My personal advice to avoid awkwardness, misunderstandings and probably losing a good friend or partner is relatively simple:
1) Give them a heads-up
If you are going to hang out with a friend and you want your partner to join at least give them a warning beforehand. Being caught off guard is the worst feeling ever! Some people might actually get mad at you for "ruining you night" by bringing your signifact other along. Talk to them and make sure that they are ok with your partner coming along.
2) Tell your partner to bring a friend along
I know that when your partner is around, you will feel the need to get more intimate with them. It's perfectly normal and understandable. That being said, you cannot condemn your friend to spend the entire evening watching you two getting intimate. Unless, you are one of those people that like others to watch them while doing that, I suggest that you tell your partner to bring one of their friends along. In this way, your friend will having something to do or be "distracted" enough when you get more intimate with your partner and they'll probably feel less awkward, as long as you don't ignore them both for the rest of the evening.
3) Take it easy
At that moment you might feel so in love with your partner that simply you can't get your hands off them.
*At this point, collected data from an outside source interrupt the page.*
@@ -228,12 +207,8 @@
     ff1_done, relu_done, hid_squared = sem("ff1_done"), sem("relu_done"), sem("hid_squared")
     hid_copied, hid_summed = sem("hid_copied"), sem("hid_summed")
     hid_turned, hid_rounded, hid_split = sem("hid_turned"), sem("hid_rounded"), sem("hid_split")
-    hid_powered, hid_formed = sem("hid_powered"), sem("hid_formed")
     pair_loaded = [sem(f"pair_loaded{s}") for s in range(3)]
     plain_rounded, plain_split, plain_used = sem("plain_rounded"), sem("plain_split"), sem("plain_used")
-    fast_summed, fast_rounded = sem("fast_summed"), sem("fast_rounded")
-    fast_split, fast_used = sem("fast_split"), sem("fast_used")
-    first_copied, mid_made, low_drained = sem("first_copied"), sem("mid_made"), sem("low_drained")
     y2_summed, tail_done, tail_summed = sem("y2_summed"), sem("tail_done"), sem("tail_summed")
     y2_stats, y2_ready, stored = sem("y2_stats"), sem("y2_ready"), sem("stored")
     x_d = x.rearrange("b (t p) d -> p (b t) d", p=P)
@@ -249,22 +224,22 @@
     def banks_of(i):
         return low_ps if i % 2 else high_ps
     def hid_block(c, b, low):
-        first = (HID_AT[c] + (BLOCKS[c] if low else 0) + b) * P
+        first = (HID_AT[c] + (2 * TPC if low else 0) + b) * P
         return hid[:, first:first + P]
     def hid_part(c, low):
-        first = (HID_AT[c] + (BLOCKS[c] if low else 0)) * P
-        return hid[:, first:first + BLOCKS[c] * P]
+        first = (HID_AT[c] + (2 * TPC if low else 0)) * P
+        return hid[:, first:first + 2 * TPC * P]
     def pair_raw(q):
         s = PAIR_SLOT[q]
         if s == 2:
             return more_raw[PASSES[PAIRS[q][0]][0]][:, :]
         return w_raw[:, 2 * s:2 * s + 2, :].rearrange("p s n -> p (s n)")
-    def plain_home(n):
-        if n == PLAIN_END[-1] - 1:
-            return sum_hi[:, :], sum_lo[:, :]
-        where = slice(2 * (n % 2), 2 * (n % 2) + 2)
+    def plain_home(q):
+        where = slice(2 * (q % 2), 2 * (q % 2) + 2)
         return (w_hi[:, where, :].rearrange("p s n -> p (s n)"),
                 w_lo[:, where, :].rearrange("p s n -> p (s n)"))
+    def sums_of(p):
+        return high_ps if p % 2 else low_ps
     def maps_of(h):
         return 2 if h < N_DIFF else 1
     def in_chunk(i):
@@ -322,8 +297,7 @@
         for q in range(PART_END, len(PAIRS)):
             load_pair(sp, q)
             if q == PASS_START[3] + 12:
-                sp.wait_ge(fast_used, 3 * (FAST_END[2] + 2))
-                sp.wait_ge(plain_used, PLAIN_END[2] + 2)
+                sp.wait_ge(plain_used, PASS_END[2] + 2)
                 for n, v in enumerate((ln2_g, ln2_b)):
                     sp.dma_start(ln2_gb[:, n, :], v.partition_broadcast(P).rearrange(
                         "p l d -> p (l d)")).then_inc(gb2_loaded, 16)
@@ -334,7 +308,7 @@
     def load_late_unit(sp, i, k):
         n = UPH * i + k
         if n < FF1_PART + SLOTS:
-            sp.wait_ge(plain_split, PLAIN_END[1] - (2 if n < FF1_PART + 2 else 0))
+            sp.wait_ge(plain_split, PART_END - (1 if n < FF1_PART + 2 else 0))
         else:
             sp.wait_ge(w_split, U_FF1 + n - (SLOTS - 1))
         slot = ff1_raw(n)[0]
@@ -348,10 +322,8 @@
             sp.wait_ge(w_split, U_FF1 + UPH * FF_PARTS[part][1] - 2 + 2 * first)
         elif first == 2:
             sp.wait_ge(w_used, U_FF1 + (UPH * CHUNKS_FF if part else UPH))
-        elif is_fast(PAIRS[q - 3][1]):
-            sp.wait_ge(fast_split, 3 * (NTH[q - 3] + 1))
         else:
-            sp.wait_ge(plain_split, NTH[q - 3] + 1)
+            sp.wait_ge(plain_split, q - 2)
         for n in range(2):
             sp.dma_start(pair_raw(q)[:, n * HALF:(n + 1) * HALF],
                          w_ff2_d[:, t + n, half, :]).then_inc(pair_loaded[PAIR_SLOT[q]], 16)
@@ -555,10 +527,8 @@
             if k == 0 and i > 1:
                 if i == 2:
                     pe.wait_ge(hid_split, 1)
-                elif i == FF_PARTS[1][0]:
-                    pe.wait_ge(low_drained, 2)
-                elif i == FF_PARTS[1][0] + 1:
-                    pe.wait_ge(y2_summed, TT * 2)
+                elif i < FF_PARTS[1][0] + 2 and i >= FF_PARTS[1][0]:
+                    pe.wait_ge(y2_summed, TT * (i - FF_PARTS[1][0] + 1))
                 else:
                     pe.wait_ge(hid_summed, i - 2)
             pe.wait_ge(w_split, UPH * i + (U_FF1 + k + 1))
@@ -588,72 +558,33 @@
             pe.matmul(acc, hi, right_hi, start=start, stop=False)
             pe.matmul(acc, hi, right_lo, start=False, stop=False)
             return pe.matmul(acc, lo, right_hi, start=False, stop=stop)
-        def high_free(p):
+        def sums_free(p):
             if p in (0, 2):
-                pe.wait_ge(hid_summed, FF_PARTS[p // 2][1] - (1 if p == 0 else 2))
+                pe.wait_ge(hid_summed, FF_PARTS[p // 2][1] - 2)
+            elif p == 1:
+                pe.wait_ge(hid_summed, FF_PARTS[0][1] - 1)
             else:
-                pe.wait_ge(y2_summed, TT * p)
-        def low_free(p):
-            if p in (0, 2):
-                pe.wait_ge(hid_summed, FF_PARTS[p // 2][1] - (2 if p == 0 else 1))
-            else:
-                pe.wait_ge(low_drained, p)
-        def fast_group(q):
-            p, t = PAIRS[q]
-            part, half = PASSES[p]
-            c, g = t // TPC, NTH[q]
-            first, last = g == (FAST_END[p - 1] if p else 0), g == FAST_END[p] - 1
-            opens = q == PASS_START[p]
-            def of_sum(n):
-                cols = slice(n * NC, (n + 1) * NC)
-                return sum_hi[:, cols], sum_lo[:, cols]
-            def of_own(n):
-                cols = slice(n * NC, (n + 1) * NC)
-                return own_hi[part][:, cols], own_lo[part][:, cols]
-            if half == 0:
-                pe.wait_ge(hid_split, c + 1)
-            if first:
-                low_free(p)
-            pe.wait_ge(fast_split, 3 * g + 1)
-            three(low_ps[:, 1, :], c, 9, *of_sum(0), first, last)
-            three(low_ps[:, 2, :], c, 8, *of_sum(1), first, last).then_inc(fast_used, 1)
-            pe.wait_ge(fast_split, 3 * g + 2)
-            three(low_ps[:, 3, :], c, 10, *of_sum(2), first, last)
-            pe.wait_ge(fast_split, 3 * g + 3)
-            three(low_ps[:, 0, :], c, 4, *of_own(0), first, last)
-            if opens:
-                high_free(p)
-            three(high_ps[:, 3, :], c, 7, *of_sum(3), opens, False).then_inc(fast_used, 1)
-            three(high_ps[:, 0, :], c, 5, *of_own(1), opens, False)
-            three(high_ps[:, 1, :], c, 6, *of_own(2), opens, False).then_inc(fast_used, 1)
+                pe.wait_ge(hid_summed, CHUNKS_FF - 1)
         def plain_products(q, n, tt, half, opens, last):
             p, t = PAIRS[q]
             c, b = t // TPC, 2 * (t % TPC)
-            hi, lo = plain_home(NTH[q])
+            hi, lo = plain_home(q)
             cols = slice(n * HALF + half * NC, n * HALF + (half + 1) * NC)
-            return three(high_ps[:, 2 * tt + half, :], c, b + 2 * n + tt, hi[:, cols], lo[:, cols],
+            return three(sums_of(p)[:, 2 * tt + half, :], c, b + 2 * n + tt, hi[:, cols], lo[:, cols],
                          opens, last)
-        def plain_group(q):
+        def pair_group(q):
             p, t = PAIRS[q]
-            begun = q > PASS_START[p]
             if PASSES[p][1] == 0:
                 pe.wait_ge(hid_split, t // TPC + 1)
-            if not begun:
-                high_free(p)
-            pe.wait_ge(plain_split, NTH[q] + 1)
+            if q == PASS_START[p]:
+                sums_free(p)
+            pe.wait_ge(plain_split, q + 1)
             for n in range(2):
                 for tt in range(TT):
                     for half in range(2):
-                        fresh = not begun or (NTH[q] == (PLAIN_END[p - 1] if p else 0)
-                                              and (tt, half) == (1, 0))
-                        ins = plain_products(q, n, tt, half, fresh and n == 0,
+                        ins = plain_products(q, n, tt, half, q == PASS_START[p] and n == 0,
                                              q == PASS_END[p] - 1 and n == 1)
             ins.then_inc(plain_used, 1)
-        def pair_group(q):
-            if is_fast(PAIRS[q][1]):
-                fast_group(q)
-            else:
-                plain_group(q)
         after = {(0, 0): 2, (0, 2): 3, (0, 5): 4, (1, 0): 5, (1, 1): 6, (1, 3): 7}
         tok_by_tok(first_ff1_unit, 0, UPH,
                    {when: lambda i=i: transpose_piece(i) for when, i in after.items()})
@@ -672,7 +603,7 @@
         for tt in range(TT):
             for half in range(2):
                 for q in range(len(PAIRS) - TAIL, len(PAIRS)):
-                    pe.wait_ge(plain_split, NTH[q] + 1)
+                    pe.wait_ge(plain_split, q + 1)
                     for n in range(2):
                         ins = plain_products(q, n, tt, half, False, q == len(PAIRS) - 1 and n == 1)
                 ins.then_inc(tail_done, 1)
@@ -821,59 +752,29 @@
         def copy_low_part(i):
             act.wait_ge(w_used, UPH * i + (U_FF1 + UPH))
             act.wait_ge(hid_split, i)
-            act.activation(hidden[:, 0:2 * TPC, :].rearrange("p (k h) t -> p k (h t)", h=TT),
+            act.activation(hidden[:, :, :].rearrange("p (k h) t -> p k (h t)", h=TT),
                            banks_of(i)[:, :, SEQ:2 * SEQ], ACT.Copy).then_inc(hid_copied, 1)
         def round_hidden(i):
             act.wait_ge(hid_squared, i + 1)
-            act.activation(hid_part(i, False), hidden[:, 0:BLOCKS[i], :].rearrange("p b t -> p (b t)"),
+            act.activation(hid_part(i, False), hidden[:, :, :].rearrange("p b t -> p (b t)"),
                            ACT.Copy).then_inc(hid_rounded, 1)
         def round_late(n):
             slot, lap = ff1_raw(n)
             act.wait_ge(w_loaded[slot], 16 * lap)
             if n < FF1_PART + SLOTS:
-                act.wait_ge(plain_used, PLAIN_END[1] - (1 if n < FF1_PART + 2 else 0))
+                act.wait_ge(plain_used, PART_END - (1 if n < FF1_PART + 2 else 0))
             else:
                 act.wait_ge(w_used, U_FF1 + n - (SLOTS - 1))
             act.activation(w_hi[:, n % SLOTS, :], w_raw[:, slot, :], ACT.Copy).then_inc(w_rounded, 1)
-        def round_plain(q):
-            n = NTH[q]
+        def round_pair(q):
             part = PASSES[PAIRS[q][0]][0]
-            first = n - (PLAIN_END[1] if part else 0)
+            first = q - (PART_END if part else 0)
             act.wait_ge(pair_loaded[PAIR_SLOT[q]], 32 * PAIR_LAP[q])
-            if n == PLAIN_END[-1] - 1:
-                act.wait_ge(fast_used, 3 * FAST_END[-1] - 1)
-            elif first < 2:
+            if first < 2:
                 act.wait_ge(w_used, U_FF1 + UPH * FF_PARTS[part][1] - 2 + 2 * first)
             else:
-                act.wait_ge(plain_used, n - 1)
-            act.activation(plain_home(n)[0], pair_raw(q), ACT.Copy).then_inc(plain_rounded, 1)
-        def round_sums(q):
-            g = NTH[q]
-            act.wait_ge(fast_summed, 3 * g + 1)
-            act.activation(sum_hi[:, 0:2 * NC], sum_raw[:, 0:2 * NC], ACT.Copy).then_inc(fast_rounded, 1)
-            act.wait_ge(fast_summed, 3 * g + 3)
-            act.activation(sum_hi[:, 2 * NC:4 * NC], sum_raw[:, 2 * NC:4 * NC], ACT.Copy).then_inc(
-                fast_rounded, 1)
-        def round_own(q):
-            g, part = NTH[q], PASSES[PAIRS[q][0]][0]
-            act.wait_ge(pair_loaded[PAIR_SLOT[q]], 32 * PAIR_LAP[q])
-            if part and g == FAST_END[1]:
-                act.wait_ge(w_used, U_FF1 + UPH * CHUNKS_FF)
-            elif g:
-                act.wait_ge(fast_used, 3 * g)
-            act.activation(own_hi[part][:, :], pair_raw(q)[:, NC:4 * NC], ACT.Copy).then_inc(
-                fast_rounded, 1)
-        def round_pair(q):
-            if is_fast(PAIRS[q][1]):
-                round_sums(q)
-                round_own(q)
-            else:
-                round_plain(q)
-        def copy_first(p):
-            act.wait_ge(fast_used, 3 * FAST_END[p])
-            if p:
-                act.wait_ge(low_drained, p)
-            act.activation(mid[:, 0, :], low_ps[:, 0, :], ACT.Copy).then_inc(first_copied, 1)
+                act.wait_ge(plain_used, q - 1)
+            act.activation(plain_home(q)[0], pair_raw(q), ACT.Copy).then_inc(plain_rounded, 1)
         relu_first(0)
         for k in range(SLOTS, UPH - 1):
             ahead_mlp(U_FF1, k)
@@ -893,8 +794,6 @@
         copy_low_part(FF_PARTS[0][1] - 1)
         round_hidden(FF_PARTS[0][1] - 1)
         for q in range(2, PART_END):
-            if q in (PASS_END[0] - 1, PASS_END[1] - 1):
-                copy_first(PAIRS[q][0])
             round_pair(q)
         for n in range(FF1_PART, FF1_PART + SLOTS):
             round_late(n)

That's to be expected actually, especially when the relationship is in its beginning. However, your friends should not be forced to witness situations that reach the point of foreplay (unless they are ok with it of course). Respect your friend. You don't want to ruin your friendship by doing something you can pretty well do at a later point, when you and your partner are alone.
4) Talk to your partner about their displays of affection
I believe that the key to a good relationship is communication. You love your partner and you love your friend. You don't want to lose either. In case you feel awkward about PDA-ing in public and especially in front of your friends, talk to your partner and explain how you feel in the best way possible. I'm sure that they'll understand if you want to keep your intimate moments more private.
5) Hear what your friend has to say
In case you haven't realized yourself that PDA-ing with your partner in front of your friend makes them uncomfortable, don't shut them out immediately when they try to tell you so. Your friend loves you, however if you love them too, you have to listen to their side. Don't forget that a lover might stay with you temporarily, but a friend might stay with you your entire life. Think what they said and adjust your behavior accordingly.
6) Think the situation in reverse
Let's assume that you are forced to watch your friend make out with their partner and possibly shut you out for the rest of the evening. How would you feel? Getting in your friend's shoes will probably give you a better understanding of how your behavior makes your friend feel like. In case you are one of those people that are ok with PDA-ing (even the extreme versions), don't instantly assume that your friend will feel the same.
Having a partner and being around them and your friends it's the best thing in the world. Sometimes though you might have to reexamine your behavior around them, if one party is uncomfortable. No one deserves to be the 3rd wheel.
Respect your friends and don't force them to go through a situation that makes them feel bad.